GRAHAM: No I’m not, I’m not. Don’t you think maybe I’m just jealous that you love something?
For Megan, her heteronormative role of being cheerleader, despite her fellow cheerleaders not accepting her queerness, is one for which she feels a passion that approximates the intensity of her feelings for Graham. Her lover, in contrast, embodies Megan’s love of cheerleading as an incorporeal rival for her affections.

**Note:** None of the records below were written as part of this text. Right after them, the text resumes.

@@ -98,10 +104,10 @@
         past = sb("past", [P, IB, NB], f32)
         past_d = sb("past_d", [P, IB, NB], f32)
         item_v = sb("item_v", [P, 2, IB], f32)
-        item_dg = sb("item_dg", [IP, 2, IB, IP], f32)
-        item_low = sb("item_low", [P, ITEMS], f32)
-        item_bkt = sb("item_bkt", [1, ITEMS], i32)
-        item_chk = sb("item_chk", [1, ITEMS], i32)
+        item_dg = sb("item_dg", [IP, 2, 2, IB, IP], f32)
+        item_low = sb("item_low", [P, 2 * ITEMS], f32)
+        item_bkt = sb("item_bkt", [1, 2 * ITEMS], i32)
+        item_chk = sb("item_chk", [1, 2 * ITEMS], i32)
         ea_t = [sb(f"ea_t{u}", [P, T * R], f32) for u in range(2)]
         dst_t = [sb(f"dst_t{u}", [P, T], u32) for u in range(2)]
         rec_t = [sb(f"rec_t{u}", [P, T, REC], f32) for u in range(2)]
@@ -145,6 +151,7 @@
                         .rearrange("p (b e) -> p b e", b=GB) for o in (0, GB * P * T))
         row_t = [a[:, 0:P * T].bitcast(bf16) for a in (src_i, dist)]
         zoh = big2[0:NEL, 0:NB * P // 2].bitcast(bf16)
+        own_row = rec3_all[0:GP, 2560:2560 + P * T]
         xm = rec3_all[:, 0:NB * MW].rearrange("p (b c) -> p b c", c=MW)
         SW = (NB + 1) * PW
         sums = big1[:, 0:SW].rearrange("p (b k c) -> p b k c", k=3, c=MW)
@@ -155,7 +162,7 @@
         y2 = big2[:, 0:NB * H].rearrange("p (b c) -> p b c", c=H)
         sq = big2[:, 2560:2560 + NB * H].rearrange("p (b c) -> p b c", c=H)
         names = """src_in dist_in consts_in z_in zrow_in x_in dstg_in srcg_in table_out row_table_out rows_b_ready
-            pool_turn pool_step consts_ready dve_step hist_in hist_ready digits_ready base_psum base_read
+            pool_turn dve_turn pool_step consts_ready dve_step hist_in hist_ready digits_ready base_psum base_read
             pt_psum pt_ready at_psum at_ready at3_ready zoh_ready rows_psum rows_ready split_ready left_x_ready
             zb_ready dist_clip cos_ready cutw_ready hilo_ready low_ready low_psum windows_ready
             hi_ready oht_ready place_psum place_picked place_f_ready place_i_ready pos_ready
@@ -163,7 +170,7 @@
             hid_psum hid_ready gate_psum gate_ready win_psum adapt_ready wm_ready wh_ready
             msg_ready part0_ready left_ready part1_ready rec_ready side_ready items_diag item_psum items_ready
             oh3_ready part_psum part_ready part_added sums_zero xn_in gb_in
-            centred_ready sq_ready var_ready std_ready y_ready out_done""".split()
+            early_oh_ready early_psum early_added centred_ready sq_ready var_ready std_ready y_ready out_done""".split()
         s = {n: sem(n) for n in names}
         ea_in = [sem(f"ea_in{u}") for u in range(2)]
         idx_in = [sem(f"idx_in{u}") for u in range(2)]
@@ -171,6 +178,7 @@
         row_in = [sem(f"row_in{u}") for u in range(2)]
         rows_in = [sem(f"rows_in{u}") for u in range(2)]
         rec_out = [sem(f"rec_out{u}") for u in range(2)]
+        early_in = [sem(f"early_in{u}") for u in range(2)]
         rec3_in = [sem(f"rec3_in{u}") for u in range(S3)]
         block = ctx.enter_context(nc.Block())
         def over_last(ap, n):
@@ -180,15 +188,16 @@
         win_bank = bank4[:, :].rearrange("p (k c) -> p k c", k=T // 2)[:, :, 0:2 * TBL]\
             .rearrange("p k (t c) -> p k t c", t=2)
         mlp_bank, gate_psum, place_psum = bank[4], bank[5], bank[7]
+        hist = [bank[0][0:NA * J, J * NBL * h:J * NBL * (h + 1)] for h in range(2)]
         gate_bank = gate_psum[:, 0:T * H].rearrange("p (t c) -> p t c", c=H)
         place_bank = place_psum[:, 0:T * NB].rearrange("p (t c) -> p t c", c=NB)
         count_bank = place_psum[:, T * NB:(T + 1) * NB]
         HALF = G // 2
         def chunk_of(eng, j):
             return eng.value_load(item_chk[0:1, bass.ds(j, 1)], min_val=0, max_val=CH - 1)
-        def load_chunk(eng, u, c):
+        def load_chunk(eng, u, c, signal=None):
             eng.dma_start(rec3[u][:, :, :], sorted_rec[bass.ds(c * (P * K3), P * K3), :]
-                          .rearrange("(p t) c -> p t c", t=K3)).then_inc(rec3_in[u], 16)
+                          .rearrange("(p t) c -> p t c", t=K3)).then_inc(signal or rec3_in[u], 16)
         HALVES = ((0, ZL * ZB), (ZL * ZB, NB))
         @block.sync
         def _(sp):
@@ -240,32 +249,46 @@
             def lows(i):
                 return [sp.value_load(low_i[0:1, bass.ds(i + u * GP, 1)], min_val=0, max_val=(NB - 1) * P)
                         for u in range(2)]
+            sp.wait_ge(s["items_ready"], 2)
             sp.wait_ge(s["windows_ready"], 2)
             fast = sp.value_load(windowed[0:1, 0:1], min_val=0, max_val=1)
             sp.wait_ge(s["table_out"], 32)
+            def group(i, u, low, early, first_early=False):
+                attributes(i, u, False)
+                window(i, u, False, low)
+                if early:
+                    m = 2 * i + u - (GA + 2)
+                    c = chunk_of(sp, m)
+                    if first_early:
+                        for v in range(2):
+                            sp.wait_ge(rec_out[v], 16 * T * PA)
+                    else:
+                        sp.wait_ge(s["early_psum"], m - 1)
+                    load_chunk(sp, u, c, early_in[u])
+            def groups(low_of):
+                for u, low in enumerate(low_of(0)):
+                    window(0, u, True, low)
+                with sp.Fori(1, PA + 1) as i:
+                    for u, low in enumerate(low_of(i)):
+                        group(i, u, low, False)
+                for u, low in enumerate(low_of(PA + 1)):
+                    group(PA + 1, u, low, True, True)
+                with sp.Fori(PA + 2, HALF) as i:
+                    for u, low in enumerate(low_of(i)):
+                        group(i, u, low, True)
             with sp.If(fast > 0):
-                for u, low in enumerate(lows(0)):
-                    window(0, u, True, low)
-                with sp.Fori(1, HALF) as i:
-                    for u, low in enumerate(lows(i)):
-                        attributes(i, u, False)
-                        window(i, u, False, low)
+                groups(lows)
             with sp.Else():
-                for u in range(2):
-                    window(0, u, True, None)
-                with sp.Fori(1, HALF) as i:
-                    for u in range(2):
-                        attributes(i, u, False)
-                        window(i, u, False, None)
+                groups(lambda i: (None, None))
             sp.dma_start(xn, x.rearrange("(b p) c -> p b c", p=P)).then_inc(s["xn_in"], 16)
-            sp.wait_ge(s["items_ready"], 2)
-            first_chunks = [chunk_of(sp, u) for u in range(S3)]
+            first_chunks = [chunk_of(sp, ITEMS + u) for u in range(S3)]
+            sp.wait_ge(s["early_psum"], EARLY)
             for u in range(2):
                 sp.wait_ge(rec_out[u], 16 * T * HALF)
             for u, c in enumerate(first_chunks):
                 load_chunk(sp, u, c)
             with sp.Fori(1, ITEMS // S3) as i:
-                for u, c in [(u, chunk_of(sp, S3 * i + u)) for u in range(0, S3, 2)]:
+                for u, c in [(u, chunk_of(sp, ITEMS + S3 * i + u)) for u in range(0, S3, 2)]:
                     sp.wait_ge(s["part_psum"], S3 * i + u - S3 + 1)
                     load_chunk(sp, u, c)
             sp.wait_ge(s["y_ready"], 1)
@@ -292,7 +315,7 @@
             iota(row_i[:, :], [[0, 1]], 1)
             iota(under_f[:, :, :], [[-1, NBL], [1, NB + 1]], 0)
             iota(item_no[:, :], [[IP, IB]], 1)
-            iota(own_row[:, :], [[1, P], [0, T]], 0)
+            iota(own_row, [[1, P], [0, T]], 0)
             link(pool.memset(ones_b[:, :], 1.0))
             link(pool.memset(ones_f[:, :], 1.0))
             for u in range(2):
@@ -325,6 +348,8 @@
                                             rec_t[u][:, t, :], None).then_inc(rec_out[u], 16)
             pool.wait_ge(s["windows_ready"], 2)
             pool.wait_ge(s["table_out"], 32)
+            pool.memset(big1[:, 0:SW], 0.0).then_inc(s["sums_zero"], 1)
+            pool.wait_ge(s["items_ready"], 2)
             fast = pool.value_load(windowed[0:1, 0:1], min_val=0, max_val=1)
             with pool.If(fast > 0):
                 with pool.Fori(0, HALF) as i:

By the film’s climax, Megan has been booted out of True Directions as punishment for her queer rendezvous with Graham, and, unlike, her lover, she has refused to engage in the final test for graduation: sexual simulation with an opposite sex partner. At graduation, Megan nonetheless shows up dressed in her cheerleader uniform and expresses a personal cheer for Graham: “One, two, three, four, I won’t take no anymore. Five, six, seven, eight, I want you to be my mate. One, two, three, four, you’re the one that I adore. Five, six, seven, eight, don’t run from me ‘cause this is fate.” Thus, the gap of separation between Megan and Graham has become sutured as the heteronormative nature of the cheer, formerly a feminine device for encouraging male athletes to achieve victory in their respective testosterone-fueled sports, has been reengineered as a queer solidarity anthem for love and understanding between two women.
[i] Found in “Visual Pleasure and Narrative Cinema,” Chapter 3 of Visual and Other Pleasures (Indiana University Press 1989).
[ii] Interestingly, it is the figure of Mike who made me think about the Combahee River Collective’s 1977 Statement, particularly their stance regarding allying themselves with black-male dominated political groups if they could forego any sexist attitudes. Perhaps they may have first extended this olive branch to black gay men, so that they could form a connection through a double commonality of color and queerness.
[iii] As part of their heteronormative rehabilitation process at True Directions, the females are dressed in pink outfits and dresses whereas the males are garbed in blue, although the latter’s clothing includes shiny suits and see-through shirts.
[iv] Regarding the automobile as an in-motion queer space, it would be appropriate to quote Karen Tongson in her conclusion to Relocations – Queer Suburban Imageries (New York University Press 2011), when she encourages “shifting our spatial fantasies about sexuality from one kind of street life to another: to the compensatory forms of motion and contact in spaces seemingly (if not actually) bereft of the urban luxury known as walking culture” ( 213).
[v] Definitely not situated in a metropolitan area, Cocksucker is probably located in a small town or rural space. Since the film does not mention specific locations, we should parse Cocksucker based on its virtue as a space for queer egalitarianism rather than its geographical exactitude.
But I’m a Cheerleader is one of my favorite films, and I enjoyed reading your analysis! The connections to queer ecologies and to Herring and Tongson’s analyses of queer rural/suburban space were especially interesting; I think the film could work well as a lens through which to analyse those texts, considering for example why the Morgan-Gordons choose to stay in the rural area near the homophobic camp once they have become “ex-ex gay”.
There’s also so much in the film about cultural markers for queerness — the way Megan’s family stages an intervention due to factors that have more to do with her Melissa Etheridge fandom than anything they actually know about her desires, and the butch Latina character at the camp who identifies as straight, but no one will believe her due to her gender presentation. Your synthesis made me think about the way those markers could intersect with urban, suburban and rural as well as racialized identities, and about the places where in Sedgwick’s terms the meanings “don’t line up.” Are the characters queered by their cultural affiliations and gender tendencies regardless of their relationship to same sex desire?